Так продолжалось ни много ни мало — почти шесть лет.
Испокон веку заведено — в страстную неделю мыли избы, отскабливали с потолков сажу, накопившуюся за долгую зиму, с углов снимали паутину. С утра Марья с бабами наводила порядок в своей избе. Герасим накаливал в печи камни, бросал их в чан с водой и тут же закрывал половиком, чтобы не упустить пар. Раскаленные пудовые камни верещали, отдавая жар воде. Герасим отдувался и отворачивался, чтобы не обожгло бороду. На баб, стоявших на козлах и терших хвощом и металлическими щетками потолок и стены, поглядывал злобно, но помалкивал.
К обеду работа была закончена, и изба стала пахнуть сыростью и чистотой.

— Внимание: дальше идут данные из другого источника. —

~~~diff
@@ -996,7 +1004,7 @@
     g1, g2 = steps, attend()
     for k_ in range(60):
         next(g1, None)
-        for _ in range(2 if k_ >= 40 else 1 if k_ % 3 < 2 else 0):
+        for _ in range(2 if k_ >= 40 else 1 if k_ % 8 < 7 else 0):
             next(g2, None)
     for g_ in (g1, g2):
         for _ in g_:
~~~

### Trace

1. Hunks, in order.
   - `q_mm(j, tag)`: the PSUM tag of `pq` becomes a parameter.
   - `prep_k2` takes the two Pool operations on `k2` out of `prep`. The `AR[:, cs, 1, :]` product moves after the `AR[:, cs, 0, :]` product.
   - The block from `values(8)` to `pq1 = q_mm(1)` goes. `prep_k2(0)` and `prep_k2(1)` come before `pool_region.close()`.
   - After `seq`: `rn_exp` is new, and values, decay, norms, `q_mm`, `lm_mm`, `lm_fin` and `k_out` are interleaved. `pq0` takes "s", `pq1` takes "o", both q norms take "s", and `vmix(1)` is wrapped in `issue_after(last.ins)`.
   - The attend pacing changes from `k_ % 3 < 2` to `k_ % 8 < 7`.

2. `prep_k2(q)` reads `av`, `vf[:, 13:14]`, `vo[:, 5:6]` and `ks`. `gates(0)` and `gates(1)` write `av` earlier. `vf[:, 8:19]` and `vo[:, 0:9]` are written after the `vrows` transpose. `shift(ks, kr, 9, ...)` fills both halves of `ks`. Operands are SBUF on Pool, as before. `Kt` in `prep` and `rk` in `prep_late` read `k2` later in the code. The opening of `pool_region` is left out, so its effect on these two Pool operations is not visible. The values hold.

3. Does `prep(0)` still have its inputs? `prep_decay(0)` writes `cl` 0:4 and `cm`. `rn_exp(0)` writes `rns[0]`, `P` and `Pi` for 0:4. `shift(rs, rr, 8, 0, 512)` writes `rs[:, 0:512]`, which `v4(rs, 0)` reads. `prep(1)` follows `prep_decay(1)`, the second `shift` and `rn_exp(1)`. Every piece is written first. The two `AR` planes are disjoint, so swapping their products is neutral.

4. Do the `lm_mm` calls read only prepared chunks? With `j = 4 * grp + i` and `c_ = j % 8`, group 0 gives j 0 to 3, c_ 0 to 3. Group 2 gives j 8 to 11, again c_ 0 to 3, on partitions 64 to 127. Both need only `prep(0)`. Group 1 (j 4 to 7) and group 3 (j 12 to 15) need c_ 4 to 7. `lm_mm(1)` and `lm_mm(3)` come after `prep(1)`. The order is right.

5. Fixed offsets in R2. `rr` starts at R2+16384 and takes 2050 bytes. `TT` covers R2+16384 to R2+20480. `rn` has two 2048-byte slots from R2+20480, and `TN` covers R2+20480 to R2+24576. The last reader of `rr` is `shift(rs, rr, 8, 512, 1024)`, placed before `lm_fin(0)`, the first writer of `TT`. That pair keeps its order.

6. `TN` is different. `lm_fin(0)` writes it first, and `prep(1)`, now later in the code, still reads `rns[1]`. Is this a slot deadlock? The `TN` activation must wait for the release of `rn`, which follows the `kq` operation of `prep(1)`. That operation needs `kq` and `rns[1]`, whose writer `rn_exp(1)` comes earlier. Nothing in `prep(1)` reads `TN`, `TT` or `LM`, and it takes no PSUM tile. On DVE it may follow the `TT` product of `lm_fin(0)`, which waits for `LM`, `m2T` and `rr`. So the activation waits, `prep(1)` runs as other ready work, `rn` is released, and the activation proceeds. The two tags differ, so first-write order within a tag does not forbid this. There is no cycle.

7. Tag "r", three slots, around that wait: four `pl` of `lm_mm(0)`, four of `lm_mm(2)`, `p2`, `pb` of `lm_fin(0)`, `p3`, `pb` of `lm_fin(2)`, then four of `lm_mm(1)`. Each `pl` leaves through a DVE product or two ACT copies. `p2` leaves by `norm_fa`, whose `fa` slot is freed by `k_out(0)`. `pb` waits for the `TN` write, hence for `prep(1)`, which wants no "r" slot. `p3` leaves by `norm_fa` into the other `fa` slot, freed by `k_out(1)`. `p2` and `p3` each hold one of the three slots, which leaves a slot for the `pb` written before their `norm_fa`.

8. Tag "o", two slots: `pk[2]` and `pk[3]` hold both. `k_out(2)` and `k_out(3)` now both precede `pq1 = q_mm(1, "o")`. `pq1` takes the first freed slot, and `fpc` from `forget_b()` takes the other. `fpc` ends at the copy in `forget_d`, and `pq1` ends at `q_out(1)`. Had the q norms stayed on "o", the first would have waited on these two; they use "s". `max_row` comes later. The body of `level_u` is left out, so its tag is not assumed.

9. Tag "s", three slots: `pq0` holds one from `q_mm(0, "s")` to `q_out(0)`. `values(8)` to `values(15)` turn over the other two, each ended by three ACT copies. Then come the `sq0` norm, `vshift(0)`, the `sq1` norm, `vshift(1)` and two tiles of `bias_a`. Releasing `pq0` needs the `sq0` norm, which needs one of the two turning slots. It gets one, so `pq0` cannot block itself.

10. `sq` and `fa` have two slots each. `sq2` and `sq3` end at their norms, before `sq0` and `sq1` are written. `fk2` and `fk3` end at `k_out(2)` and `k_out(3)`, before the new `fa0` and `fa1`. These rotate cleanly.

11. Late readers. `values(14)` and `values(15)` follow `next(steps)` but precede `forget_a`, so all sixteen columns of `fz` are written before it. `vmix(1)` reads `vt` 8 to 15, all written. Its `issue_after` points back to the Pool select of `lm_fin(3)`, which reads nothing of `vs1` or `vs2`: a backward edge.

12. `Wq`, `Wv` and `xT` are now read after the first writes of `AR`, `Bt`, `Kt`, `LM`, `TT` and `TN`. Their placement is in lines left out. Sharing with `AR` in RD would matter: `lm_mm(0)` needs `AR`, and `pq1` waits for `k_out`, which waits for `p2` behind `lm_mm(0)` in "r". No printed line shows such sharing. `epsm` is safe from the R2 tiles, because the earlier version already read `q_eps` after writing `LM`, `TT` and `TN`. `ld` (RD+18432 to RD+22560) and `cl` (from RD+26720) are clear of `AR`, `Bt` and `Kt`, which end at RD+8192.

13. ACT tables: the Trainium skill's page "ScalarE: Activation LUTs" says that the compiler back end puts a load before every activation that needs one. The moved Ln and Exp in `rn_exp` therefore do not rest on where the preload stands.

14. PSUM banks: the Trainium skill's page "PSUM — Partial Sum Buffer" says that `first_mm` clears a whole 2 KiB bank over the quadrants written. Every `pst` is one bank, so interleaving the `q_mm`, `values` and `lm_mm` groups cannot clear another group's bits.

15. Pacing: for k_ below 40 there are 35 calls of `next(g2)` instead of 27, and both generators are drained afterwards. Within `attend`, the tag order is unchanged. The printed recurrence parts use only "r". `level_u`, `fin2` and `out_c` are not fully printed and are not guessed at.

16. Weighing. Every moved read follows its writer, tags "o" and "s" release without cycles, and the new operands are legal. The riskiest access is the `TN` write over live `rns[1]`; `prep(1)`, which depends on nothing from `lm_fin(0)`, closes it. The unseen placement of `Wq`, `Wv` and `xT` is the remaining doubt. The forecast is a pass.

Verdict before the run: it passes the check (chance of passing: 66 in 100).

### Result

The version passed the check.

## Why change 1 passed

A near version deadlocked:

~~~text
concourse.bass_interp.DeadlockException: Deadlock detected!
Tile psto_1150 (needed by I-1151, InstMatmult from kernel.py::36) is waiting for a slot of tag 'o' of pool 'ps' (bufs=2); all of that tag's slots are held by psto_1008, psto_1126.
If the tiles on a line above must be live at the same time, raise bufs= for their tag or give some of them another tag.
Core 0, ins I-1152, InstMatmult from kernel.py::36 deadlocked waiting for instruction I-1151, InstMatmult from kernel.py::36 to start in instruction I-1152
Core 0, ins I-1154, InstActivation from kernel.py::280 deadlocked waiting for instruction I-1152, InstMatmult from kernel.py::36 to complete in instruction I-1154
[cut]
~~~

Бабы поели и отправились мыть к соседке.
Марья вернулась только ввечеру, сильно уставшая.
— Ты бы, тятя, корове дал. У меня руки-ноги отнимаются, — сказала она.
Обычно Марья не доверяла отцу кормить корову, да и корова ничего не брала из его рук.
Герасим надел старый полушубок, зажег фонарь и вышел на двор.
Вскоре Марья услышала тревожный рев коровы, сразу поняла, что-то случилось, и кинулась из избы. Посреди двора ничком лежал Герасим, фонарь, мигая и чадя, валялся на боку, и из него вытекал керосин. Корова металась в хлеву и трубила.
В первую очередь Марья подняла и поставила фонарь, а затем уже подошла к отцу. Он был мертв. Последнее время Герасим жаловался на сердце.
Все забыла Марья: как отец мешал ей жить, как издевался над ее мужем, отчего ему пришлось уйти, как они украдкой виделись в поле — и заголосила, запричитала, склонясь над мертвым телом.
Она втащила отца в избу, раздела и накрыла простыней. Никакой усталости теперь не чувствовала, ей казалось, что может работать целую неделю, не ложась спать и не отдыхая. В первую очередь решила известить мужа. Заперев дом и не сказав никому из соседей о смерти Герасима, чтобы не тревожить их, она пошла по улице, миновала последний дом, оказалась в поле и пошла быстрее, глядя на полоску зари. Дорога за зиму хорошо наезжена, чернела оброненным сеном и навозом. В низине ее уже подтачивала вода, и Марья проваливалась в ямы, оставленные конскими копытами. Дорогу пересекал глубокий овраг, Марья шла и все время думала об овраге, как перейдет через него. В водополье там всегда сильно разливалось. Подойдя к оврагу, остановилась. В сумерках вода, струившаяся по дну, представлялась черной, почти дегтярной. В самом узком месте чьей-то заботливой рукой было переброшено бревно. Держась за наклонившуюся ольху, Марья боком стала двигаться по бревну, но у самого берега не удержалась и плюхнулась в воду. К счастью, здесь было уже неглубоко, по колено. Чтобы согреться, прибавила шагу и шла-бежала мимо ореховых кустов, распустивших сережки, мимо скирд соломы, серевших на поле.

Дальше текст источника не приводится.